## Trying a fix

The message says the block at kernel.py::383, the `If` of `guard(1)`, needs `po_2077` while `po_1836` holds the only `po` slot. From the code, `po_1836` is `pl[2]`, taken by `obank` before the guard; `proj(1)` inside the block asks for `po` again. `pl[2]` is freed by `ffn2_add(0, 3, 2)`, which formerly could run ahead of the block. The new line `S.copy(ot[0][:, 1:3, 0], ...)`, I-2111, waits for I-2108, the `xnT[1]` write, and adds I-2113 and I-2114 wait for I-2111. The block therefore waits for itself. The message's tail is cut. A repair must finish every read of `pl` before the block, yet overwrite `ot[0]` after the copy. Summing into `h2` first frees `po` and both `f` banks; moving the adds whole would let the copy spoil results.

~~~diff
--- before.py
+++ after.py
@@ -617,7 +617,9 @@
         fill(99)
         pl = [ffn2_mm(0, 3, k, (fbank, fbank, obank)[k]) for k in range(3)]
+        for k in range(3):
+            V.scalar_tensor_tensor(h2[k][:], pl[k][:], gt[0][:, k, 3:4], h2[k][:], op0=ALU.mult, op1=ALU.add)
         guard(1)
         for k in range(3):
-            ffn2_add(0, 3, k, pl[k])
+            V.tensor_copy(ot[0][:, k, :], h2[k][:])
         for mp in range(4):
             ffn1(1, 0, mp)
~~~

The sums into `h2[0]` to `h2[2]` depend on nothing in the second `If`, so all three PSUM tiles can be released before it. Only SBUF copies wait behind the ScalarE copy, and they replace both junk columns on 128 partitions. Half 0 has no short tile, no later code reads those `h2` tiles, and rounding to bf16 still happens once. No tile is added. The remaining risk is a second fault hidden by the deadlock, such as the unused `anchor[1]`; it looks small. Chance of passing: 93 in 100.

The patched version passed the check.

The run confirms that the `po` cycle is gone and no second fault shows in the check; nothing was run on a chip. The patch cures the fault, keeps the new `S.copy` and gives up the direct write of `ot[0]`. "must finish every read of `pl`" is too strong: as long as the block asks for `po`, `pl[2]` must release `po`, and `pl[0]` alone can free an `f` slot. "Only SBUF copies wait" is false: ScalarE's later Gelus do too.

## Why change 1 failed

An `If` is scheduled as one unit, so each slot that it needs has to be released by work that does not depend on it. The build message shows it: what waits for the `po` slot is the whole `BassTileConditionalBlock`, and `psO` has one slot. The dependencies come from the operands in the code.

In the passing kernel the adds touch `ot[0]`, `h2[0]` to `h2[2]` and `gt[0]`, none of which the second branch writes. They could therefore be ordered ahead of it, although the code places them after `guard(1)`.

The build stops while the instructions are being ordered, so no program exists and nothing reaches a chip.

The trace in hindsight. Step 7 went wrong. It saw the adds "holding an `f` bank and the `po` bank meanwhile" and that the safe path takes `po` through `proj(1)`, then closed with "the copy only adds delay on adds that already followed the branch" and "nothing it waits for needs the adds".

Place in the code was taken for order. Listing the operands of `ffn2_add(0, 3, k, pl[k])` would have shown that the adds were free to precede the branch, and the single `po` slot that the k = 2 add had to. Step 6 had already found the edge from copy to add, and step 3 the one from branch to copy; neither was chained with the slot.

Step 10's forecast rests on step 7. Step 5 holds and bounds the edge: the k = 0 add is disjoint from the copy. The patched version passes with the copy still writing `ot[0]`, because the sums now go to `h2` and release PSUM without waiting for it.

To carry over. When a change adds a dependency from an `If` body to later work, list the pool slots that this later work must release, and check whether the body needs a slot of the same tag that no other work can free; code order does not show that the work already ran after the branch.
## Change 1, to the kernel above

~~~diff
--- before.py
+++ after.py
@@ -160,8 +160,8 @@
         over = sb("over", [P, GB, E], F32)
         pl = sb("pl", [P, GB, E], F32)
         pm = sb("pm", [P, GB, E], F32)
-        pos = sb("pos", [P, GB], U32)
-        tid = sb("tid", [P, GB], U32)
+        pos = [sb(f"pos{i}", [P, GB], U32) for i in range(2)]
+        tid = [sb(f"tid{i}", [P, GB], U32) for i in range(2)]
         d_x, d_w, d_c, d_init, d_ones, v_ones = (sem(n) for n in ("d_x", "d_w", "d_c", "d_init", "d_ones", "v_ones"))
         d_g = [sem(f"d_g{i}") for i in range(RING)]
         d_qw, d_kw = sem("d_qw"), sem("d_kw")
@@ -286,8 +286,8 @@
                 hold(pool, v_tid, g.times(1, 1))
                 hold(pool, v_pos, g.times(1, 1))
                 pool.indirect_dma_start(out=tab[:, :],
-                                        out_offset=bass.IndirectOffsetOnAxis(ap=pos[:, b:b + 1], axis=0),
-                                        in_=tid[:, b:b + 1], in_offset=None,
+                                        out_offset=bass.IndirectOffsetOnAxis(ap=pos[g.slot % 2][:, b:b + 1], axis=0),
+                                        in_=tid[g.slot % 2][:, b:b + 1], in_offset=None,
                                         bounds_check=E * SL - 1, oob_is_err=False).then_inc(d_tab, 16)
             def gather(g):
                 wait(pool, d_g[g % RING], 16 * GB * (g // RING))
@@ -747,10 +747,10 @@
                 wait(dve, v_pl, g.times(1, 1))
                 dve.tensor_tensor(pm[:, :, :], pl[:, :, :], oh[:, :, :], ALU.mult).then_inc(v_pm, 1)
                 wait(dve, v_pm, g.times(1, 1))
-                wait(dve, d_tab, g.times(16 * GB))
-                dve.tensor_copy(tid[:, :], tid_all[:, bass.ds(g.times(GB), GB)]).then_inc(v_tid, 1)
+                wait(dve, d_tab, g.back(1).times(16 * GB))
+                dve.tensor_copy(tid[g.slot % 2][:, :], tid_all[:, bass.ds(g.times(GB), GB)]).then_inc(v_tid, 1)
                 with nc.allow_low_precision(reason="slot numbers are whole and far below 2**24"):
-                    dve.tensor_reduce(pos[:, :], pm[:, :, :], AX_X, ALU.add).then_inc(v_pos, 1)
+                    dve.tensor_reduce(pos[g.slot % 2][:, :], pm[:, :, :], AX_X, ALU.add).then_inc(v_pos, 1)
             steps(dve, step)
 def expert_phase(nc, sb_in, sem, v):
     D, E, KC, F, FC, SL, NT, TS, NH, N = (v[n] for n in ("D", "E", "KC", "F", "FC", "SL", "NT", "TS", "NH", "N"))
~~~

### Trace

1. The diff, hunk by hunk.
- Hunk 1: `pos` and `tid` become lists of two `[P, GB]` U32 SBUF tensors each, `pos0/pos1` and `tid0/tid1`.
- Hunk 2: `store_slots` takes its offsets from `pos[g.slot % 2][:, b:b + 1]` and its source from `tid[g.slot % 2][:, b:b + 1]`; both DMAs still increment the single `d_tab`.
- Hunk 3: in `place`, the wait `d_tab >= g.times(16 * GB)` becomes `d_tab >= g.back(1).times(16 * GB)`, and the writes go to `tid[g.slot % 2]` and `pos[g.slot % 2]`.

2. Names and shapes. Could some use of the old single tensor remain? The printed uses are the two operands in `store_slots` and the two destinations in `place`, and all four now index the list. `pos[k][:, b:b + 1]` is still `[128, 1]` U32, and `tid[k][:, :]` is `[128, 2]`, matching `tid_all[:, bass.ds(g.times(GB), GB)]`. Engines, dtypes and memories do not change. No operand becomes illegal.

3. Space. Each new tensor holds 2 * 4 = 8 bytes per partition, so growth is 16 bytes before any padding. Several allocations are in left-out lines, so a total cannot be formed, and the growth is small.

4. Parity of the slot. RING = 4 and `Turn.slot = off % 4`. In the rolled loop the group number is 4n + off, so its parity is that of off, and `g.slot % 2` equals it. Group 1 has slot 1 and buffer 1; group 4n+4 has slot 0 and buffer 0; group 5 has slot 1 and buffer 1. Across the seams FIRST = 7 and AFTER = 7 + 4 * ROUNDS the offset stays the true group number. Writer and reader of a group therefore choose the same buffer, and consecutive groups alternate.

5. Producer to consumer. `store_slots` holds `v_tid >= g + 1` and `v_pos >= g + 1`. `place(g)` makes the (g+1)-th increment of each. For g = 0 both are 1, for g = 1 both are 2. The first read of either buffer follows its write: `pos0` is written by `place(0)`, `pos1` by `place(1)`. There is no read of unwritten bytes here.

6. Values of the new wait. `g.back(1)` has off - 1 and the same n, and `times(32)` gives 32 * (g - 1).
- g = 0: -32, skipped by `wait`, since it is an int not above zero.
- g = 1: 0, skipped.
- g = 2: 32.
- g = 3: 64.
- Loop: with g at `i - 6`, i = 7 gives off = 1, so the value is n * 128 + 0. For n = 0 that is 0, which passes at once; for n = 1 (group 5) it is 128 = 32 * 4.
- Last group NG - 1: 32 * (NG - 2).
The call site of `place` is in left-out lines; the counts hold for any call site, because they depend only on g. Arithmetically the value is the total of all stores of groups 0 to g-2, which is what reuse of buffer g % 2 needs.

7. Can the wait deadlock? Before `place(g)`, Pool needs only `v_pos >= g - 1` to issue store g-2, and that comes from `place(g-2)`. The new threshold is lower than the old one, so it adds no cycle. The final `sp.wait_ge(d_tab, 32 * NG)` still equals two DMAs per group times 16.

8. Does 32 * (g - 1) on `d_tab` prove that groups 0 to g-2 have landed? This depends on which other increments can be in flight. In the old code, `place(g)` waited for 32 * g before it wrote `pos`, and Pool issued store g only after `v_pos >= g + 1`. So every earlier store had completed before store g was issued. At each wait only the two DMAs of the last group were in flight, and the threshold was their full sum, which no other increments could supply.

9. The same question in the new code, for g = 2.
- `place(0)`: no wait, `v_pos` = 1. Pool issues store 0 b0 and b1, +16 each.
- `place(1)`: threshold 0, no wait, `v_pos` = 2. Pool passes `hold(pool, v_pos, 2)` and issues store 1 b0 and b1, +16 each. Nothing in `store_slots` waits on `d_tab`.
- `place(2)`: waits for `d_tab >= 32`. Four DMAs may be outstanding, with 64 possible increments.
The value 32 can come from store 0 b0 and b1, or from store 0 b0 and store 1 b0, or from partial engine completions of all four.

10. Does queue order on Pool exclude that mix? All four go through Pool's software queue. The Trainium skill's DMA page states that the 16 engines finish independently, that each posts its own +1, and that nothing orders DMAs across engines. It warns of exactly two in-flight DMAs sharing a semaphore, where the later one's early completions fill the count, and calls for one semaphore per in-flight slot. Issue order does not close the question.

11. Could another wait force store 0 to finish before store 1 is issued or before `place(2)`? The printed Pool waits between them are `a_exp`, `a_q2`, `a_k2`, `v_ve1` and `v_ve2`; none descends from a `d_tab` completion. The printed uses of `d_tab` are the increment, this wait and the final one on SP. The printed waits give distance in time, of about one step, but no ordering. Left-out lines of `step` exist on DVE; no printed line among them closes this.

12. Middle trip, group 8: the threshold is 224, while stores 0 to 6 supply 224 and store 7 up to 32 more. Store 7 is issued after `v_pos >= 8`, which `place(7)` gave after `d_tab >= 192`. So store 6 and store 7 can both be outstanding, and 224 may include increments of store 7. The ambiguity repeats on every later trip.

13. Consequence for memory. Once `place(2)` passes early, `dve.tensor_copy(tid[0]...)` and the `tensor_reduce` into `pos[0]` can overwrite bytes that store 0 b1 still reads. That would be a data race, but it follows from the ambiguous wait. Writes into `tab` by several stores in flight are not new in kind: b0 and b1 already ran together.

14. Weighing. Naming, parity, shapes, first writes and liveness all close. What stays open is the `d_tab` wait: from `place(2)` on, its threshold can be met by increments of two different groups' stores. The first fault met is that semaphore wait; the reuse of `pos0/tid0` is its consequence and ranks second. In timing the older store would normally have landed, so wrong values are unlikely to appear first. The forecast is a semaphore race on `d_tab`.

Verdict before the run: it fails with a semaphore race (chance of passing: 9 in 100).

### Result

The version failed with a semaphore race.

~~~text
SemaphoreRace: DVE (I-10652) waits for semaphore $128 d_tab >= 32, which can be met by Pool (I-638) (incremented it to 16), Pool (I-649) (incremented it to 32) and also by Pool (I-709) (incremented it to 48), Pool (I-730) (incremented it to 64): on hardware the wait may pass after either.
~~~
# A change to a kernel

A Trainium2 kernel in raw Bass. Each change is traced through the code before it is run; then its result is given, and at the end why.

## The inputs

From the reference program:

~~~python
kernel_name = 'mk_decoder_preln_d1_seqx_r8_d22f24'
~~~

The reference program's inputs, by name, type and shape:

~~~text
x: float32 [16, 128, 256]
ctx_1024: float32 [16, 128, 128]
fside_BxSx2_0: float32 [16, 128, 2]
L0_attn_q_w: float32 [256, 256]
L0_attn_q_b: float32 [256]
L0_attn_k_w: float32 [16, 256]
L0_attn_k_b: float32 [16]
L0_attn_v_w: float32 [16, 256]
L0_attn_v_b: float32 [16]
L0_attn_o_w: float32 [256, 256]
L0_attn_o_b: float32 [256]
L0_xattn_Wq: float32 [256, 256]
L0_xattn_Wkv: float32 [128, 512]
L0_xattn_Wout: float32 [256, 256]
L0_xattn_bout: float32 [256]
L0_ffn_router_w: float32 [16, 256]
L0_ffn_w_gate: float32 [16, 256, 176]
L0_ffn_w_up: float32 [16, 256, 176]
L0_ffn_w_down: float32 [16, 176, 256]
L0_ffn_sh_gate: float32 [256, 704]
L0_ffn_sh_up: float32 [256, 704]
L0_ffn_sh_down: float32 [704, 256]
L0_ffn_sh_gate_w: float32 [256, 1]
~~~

□ □ □ □ □

**Task requirements:** Across the entries above, find each line with the word "IndirectOffsetOnAxis" and please copy it out.

**Answer space:**
-                                        out_offset=bass.IndirectOffsetOnAxis(ap=pos[:, b:b + 1], axis=0),
+                                        out_offset=bass.IndirectOffsetOnAxis(ap=pos[g.slot % 2][:, b:b + 1], axis=0),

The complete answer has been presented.